Buenos Aires, November 25 (NA) -- Businesspeople and former officials from Kirchnerist governments raised their objections to the trade agreement with the United States in the Chamber of Deputies on Tuesday, as the government has not yet sent the agreement to the National Congress.
The agreement signed between Argentina and the United States was debated in the Chamber of Deputies' Trade Committee, chaired by the 'Campero' Tomas Ledesma, where criticisms of the agreement were voiced for not being beneficial to the country and potentially adding a new point of tension within Mercosur.
At the start of the meeting, Ledesma again demanded that the government send the trade agreement to Congress for study, as it deals with tariff and customs matters that require "parliamentary approval."
The commission's informational meeting was mostly attended by deputies from Union for the Homeland (UxP), but most libertarians were absent, with only Santiago Pauli attending.
The government announced a framework agreement with the United States but has not sent any details of the agreement to Congress, as learned from the Noticias Argentinas news agency.
Speakers
The first speaker was José Tamboronea, president of ADIMRA's Industrial Policy Committee, who expressed his concerns about the potential impact of the agreement on Argentina's industry.
"The way this agreement is structured, it will be difficult to achieve the virtuous results that might be possible when one looks at the production of both countries and the opportunities that are opening up with the geopolitical changes taking place at this moment," he added.

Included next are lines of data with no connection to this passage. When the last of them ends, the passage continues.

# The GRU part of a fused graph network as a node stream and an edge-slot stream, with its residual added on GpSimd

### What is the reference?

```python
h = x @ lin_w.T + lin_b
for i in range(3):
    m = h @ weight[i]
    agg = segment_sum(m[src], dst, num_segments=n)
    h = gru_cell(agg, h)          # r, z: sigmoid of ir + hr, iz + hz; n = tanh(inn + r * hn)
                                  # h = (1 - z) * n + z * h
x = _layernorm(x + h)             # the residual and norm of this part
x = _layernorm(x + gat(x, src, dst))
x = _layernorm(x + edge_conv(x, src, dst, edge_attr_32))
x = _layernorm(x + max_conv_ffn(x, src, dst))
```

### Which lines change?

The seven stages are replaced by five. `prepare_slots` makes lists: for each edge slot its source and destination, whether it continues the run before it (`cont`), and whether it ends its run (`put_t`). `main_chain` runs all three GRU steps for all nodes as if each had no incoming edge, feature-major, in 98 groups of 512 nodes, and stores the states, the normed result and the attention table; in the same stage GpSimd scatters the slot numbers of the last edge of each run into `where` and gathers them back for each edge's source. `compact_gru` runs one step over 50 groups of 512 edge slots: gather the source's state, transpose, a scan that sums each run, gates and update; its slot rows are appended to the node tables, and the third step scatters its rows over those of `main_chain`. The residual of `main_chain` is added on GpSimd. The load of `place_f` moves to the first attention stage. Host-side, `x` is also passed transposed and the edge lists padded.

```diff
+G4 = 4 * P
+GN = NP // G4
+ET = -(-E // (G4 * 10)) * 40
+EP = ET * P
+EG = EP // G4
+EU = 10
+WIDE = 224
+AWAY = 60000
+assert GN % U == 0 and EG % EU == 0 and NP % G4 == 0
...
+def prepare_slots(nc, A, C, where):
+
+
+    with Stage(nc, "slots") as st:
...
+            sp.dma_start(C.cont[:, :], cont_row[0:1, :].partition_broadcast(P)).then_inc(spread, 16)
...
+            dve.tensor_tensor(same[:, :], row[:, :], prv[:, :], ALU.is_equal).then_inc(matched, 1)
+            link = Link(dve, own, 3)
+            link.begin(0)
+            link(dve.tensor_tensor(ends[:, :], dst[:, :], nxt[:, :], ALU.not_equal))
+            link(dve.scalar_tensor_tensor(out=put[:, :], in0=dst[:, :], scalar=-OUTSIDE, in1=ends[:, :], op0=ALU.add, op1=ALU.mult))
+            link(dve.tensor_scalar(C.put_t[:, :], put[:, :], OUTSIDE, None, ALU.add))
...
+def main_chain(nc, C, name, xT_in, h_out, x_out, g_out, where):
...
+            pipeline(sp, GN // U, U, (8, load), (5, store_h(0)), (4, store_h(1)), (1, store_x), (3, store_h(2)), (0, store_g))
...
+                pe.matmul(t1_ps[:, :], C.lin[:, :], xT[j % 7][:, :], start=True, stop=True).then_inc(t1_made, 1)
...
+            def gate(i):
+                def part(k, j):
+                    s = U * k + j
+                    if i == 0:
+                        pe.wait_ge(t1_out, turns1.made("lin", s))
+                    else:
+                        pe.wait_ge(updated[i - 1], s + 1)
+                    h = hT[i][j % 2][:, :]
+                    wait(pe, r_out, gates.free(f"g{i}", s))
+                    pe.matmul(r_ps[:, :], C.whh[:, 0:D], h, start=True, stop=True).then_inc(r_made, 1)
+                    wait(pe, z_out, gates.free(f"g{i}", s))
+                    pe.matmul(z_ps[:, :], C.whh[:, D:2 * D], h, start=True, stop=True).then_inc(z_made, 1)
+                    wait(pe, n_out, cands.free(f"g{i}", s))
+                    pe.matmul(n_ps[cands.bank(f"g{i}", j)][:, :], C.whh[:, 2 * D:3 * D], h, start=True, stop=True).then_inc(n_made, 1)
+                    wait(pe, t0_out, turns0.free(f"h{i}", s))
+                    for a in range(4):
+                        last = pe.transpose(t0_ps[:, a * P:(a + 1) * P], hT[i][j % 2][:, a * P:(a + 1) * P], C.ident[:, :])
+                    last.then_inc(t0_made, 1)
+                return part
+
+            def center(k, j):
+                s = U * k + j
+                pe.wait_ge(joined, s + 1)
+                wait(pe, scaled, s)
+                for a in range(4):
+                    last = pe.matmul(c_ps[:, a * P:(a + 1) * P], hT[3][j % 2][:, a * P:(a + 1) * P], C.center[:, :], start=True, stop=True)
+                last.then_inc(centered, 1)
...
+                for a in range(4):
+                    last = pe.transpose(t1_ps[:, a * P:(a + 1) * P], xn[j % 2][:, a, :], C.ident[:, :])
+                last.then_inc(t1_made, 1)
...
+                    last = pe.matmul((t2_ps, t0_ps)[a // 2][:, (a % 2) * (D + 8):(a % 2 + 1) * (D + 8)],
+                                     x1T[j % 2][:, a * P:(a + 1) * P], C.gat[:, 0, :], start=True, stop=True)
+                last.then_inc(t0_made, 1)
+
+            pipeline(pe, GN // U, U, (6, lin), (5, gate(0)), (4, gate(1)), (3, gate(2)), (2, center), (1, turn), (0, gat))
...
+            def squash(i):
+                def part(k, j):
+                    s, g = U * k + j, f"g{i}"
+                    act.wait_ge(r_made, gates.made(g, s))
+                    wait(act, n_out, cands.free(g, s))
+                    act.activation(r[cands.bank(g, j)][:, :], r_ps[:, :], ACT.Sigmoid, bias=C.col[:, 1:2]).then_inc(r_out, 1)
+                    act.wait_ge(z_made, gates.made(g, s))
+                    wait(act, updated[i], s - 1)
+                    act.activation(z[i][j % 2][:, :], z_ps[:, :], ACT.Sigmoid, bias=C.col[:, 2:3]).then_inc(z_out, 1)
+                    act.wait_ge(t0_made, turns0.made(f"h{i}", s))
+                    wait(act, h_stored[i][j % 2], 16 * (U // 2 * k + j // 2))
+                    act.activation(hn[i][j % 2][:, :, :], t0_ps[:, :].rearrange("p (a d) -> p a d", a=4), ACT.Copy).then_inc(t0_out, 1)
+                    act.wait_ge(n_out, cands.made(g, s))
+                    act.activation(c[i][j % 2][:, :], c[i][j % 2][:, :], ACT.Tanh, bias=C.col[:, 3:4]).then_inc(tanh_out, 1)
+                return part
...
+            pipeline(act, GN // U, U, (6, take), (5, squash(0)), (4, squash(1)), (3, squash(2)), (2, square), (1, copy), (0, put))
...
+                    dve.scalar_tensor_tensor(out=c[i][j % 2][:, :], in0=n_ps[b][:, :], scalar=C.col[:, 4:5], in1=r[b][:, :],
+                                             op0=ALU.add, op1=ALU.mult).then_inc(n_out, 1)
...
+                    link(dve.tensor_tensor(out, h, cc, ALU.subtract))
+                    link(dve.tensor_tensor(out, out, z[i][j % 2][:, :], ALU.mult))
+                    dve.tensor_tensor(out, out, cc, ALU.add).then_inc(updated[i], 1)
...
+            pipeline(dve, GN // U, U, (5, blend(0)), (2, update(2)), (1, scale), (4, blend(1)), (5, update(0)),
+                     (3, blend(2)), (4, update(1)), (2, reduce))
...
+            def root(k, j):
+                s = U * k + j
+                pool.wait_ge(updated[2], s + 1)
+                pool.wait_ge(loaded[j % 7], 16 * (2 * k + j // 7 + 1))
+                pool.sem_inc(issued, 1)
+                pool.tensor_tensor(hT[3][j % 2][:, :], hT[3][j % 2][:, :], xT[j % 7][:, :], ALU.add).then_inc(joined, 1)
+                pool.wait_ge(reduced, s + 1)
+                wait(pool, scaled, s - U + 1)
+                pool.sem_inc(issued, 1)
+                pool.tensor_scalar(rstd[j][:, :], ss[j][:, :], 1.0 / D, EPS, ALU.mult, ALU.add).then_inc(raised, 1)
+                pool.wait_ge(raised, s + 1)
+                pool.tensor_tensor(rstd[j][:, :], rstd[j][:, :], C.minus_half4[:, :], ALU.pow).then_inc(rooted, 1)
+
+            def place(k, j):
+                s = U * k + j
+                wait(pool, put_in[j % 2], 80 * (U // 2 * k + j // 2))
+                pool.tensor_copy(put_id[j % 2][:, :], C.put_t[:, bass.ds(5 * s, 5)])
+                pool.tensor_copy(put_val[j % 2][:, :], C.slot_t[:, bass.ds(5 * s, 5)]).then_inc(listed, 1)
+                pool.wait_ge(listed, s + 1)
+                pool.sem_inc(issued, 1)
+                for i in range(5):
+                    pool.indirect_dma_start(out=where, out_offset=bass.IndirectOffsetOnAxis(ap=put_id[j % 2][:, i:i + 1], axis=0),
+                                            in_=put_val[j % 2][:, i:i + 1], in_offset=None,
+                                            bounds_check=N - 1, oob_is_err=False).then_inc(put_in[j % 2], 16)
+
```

Former Atomic Energy Commission official Natalia Stankevicius objected to the agreement, arguing that it "undermines" the country's sovereignty due to the "role and strategic character of the nuclear sector in Argentina."
She added that the "country needs dollars and that uranium exports could be a business portfolio."
"In the trade exchange, the agricultural sector is more important for us than for them." Meanwhile, former Undersecretary of Political Coordination of the Ministry of Agriculture, Livestock and Fisheries, Ariel Martínez, pointed out that "we are sure that this creates a tension with Mercosur, which is a stable relationship of Argentina with its partners."
He stated that "Mercosur has many flaws to solve, but it seems to be the best place to be and project oneself, being a place that institutionally contains our countries and gives a much more powerful framework and negotiation backing than doing it individually."
"We are two more competitive than complementary countries, doing the same things as the United States, but on a scale ten times smaller, without having railway infrastructure, waterways, roads, or in terms of technology either," he pointed out.
In this context, he said that "we are concerned about the preferential access that Argentina would be granting to the US market for goods that include medicines, chemicals, machinery, information technology products and medical devices, motor vehicles, and a wide range of agricultural machinery."
Former Undersecretary of International Affairs during the Kirchnerism, Martín Schapiro, criticized that they are "discussing an announcement made by the White House before Argentina," and questioned the benefits that this agreement could bring to our country.
"But the problem is what penalties we are imposing on future generations, because here we are discussing base energy," he stated.
Meanwhile, former Undersecretary of Agri-food Markets, Javier Patiño, assured that the agreement must be well analyzed since "of all exports to the United States, 21% is agricultural, while of what we import from the United States only 1.6% is agricultural."